--- WHAT THE TASK ASKS ---
Find the line containing "# ... lines 216 to 221 left out" in the listing below. Repeat it exactly, along with each following line up to and including the one containing "eng.wait_ge(m_free[b], n + 1)".

INPUT MATERIAL START

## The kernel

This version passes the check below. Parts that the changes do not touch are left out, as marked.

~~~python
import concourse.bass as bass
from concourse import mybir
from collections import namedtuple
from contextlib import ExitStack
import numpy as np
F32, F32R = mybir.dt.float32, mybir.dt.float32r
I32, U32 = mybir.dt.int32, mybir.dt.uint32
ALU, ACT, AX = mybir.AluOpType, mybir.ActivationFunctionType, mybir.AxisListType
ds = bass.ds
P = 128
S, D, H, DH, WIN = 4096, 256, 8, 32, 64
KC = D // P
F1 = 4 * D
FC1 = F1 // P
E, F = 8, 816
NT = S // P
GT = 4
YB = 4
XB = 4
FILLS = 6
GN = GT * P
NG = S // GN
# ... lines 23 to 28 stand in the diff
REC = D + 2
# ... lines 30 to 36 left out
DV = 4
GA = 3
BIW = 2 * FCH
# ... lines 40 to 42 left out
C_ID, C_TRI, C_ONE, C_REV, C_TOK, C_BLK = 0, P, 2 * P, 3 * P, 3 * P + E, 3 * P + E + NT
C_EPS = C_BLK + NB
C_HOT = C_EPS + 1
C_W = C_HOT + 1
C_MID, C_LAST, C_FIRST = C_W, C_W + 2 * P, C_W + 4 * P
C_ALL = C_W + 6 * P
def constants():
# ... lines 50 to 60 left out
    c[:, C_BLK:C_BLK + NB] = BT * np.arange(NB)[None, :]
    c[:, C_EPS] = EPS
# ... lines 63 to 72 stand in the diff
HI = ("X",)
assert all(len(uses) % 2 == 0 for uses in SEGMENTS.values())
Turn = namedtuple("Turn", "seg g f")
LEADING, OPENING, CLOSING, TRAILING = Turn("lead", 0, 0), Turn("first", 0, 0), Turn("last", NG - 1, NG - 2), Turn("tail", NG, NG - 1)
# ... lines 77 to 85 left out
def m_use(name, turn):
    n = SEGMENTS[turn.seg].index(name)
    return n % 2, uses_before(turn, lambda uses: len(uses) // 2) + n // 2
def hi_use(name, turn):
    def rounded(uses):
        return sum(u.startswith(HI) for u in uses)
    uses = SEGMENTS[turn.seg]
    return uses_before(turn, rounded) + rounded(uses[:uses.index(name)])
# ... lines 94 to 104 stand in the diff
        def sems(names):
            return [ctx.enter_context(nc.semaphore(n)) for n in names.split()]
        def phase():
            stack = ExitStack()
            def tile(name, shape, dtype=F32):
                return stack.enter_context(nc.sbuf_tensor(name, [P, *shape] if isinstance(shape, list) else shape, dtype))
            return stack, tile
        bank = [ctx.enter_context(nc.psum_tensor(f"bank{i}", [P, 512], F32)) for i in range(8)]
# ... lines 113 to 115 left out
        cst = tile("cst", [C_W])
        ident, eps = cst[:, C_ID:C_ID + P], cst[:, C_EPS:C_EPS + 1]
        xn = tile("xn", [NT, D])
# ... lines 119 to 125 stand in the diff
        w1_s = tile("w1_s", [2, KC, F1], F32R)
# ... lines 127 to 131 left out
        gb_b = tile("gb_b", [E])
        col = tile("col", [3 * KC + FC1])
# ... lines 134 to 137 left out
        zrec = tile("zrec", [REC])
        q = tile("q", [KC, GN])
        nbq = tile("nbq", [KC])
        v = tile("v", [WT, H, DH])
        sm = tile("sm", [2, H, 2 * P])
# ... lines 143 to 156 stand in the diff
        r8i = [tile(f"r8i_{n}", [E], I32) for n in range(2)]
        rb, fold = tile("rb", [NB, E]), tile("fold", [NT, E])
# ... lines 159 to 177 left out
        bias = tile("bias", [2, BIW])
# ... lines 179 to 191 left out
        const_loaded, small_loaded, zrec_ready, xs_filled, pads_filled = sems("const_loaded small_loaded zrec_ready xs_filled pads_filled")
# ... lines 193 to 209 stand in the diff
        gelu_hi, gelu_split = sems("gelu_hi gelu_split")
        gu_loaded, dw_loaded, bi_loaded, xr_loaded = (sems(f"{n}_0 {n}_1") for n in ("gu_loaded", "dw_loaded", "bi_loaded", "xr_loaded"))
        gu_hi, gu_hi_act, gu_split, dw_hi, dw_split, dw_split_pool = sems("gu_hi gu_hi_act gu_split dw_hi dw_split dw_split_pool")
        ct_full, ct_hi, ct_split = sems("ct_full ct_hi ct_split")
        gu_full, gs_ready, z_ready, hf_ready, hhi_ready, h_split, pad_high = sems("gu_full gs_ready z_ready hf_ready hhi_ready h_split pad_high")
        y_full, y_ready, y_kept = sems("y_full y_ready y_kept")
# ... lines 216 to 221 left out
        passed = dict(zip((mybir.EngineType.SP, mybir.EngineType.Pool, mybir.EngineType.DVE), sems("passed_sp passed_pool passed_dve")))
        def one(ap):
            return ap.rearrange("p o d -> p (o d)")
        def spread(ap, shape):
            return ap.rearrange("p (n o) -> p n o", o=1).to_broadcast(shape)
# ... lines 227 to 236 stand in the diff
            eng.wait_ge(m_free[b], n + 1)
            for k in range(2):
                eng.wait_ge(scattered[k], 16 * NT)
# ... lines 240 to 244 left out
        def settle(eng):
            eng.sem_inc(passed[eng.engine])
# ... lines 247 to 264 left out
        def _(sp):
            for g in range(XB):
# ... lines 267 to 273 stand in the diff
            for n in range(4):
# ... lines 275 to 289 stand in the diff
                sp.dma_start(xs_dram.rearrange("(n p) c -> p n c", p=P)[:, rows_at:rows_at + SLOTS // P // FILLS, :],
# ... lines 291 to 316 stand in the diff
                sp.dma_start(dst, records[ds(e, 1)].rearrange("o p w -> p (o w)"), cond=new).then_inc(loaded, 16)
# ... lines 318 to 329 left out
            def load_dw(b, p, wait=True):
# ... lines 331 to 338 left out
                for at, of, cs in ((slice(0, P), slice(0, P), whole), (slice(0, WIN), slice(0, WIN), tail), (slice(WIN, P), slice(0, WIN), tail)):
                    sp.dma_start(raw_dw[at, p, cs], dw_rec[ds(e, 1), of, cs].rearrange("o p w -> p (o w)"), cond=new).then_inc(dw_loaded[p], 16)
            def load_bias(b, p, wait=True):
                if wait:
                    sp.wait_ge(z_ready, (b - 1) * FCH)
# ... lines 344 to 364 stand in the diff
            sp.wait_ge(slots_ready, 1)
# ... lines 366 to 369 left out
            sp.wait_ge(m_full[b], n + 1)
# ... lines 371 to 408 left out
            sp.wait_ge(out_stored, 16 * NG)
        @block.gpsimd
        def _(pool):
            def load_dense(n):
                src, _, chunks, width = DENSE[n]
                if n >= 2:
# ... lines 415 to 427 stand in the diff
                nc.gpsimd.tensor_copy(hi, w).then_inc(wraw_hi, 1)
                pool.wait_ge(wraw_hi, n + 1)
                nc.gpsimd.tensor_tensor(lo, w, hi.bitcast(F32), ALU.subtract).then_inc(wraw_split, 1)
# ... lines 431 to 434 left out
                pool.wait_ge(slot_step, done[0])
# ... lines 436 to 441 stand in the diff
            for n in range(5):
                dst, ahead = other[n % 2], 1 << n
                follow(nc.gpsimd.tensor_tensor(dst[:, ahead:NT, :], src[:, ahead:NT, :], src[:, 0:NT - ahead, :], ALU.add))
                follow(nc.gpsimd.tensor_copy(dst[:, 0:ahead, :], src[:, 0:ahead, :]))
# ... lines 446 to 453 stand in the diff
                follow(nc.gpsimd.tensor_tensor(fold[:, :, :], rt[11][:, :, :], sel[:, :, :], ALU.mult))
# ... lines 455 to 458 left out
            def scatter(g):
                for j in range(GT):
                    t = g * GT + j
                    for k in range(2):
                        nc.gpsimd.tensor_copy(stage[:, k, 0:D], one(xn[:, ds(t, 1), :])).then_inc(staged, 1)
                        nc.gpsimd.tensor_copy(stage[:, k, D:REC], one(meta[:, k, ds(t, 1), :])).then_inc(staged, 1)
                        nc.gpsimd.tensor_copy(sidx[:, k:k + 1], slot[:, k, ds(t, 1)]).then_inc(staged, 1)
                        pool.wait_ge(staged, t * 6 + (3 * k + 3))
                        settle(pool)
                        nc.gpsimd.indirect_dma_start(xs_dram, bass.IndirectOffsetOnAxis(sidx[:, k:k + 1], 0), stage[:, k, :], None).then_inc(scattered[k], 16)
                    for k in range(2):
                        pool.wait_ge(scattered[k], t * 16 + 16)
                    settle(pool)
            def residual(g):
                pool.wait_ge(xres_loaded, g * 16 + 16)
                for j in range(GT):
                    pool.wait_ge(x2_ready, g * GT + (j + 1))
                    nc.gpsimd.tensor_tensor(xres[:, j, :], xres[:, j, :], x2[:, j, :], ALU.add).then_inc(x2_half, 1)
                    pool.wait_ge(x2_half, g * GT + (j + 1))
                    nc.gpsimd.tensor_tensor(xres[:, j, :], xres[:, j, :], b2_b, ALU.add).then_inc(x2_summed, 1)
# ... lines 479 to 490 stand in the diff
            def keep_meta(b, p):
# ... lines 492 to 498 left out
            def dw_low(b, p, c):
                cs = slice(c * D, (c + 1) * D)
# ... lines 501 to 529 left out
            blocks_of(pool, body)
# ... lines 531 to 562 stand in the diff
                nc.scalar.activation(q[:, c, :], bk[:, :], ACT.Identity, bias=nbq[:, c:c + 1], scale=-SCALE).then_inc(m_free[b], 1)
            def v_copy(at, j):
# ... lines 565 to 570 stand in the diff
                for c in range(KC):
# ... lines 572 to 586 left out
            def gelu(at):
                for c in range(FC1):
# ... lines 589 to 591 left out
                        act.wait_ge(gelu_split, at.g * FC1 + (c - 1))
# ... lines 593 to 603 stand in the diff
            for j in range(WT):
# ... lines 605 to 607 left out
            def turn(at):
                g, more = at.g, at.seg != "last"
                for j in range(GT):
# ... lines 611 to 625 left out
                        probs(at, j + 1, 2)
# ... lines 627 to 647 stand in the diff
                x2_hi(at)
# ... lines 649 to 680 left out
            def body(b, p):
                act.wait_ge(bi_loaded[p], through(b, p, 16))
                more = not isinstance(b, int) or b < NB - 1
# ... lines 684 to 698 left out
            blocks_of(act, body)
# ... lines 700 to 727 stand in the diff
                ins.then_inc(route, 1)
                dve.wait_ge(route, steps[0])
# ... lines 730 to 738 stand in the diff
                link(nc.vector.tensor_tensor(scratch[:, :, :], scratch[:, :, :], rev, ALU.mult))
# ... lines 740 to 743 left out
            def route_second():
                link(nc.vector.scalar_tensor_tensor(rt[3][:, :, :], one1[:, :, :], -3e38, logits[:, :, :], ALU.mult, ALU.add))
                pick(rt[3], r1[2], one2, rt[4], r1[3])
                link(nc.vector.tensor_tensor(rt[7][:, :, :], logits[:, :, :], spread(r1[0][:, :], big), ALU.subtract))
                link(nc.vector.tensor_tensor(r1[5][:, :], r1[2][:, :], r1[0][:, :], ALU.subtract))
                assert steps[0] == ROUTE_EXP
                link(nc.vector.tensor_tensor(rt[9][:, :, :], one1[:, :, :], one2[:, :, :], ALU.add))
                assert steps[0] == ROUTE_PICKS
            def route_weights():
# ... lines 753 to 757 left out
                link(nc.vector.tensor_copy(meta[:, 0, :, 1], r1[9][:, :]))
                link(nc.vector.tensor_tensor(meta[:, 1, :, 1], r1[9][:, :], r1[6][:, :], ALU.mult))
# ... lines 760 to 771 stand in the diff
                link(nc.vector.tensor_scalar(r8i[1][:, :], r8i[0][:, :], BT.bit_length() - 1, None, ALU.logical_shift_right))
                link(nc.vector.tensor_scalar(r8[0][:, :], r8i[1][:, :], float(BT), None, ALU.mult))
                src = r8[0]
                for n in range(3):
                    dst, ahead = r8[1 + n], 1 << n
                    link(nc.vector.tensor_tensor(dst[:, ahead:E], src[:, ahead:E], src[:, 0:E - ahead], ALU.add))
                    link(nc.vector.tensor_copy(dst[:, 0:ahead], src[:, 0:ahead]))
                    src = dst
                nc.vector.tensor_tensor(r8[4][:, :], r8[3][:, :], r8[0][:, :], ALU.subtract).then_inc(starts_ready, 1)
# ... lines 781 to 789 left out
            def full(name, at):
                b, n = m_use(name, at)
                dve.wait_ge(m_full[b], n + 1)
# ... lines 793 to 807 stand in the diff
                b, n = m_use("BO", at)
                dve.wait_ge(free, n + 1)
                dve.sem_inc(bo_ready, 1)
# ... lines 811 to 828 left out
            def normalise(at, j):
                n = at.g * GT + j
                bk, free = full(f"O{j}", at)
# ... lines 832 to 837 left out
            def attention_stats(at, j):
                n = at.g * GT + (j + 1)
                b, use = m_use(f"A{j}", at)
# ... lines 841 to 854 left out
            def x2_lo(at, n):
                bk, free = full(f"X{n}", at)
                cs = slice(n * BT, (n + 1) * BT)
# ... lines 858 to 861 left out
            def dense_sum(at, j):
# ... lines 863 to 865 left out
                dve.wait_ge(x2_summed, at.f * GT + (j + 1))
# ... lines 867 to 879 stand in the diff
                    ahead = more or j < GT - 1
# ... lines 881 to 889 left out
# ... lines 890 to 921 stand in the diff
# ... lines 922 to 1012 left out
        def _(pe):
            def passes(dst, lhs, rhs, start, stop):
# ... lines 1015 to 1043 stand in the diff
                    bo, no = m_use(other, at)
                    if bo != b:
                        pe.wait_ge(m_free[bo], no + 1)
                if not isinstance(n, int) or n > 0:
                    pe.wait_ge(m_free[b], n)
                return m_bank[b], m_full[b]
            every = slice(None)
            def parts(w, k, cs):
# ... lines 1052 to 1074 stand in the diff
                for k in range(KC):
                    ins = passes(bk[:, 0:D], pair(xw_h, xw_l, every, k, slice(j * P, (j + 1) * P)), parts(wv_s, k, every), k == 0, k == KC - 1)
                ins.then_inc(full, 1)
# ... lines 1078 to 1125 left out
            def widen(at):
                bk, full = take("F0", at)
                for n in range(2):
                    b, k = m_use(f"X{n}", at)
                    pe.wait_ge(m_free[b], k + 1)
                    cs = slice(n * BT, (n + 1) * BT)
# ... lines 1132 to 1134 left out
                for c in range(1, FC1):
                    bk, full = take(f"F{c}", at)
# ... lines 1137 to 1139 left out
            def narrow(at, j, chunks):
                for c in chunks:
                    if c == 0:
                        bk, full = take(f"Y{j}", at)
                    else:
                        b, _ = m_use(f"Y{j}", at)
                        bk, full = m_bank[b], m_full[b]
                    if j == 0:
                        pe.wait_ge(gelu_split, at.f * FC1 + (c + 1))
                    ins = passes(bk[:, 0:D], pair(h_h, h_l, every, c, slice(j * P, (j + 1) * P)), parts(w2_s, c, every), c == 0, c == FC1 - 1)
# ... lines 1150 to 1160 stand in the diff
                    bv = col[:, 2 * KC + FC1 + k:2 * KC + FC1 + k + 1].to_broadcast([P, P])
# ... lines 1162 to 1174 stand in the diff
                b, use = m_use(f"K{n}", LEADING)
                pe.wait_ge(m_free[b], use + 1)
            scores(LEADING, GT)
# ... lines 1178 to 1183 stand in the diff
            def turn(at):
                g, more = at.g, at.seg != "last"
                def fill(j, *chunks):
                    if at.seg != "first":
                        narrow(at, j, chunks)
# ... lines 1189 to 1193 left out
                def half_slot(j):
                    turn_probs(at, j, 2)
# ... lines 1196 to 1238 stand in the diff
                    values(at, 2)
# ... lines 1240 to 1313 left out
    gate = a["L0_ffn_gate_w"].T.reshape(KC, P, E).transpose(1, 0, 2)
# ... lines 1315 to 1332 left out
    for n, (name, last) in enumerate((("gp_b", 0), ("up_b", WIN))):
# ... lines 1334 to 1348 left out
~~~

INPUT MATERIAL END

--- WRITTEN ANSWER ---
# ... lines 216 to 221 left out
        passed = dict(zip((mybir.EngineType.SP, mybir.EngineType.Pool, mybir.EngineType.DVE), sems("passed_sp passed_pool passed_dve")))
        def one(ap):
            return ap.rearrange("p o d -> p (o d)")
        def spread(ap, shape):
            return ap.rearrange("p (n o) -> p n o", o=1).to_broadcast(shape)
# ... lines 227 to 236 stand in the diff
            eng.wait_ge(m_free[b], n + 1)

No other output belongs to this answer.